* What the task requires
Take the entries below and print only the lines from the one with "From the end" through the one with "### What carries over to other kernels?", exactly as they stand, both ends included.

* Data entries
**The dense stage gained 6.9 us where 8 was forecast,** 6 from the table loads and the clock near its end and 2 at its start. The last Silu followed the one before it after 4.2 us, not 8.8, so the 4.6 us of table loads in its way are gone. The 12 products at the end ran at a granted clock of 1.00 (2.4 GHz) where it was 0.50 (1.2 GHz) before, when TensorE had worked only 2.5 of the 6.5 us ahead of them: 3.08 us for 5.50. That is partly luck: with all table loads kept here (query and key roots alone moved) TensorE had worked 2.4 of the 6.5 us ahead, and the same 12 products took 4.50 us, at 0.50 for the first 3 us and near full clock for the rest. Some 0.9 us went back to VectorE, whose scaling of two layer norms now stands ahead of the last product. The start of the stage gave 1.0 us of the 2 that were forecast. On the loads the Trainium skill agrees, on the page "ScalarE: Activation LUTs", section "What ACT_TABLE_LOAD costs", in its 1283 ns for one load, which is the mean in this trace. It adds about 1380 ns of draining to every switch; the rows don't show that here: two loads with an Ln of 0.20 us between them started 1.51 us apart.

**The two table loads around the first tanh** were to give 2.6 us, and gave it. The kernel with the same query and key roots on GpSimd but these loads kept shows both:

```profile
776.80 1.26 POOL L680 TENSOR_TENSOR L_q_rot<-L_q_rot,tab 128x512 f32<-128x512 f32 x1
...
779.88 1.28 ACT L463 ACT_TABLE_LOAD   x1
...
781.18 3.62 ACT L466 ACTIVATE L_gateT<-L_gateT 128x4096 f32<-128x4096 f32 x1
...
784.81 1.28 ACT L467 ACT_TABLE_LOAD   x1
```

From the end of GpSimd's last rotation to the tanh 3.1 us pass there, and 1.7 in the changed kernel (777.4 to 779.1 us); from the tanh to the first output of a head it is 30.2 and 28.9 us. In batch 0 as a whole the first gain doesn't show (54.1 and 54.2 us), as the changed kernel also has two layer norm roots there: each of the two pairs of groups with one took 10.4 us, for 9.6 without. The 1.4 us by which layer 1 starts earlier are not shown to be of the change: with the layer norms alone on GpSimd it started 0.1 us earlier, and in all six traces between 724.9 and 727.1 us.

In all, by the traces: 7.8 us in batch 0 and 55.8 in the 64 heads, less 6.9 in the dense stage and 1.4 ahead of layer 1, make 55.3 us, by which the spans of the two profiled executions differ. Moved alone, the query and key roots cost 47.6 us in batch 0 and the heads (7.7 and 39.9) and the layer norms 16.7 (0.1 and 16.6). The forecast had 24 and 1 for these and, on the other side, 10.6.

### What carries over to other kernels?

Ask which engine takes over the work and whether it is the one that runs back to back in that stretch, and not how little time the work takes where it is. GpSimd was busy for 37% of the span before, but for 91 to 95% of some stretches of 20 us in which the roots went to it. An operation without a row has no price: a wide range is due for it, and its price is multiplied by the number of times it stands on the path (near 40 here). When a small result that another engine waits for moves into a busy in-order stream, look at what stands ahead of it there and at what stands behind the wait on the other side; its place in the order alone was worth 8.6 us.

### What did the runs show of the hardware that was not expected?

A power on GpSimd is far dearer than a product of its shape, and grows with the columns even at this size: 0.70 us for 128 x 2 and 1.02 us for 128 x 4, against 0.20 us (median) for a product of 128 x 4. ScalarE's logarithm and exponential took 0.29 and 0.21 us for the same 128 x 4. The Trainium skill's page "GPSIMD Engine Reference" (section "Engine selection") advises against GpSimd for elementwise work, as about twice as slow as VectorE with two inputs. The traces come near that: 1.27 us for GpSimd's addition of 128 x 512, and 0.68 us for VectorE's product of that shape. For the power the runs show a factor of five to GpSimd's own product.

* Task answer
From the end of GpSimd's last rotation to the tanh 3.1 us pass there, and 1.7 in the changed kernel (777.4 to 779.1 us); from the tanh to the first output of a head it is 30.2 and 28.9 us. In batch 0 as a whole the first gain doesn't show (54.1 and 54.2 us), as the changed kernel also has two layer norm roots there: each of the two pairs of groups with one took 10.4 us, for 9.6 without. The 1.4 us by which layer 1 starts earlier are not shown to be of the change: with the layer norms alone on GpSimd it started 0.1 us earlier, and in all six traces between 724.9 and 727.1 us.

In all, by the traces: 7.8 us in batch 0 and 55.8 in the 64 heads, less 6.9 in the dense stage and 1.4 ahead of layer 1, make 55.3 us, by which the spans of the two profiled executions differ. Moved alone, the query and key roots cost 47.6 us in batch 0 and the heads (7.7 and 39.9) and the layer norms 16.7 (0.1 and 16.6). The forecast had 24 and 1 for these and, on the other side, 10.6.

### What carries over to other kernels?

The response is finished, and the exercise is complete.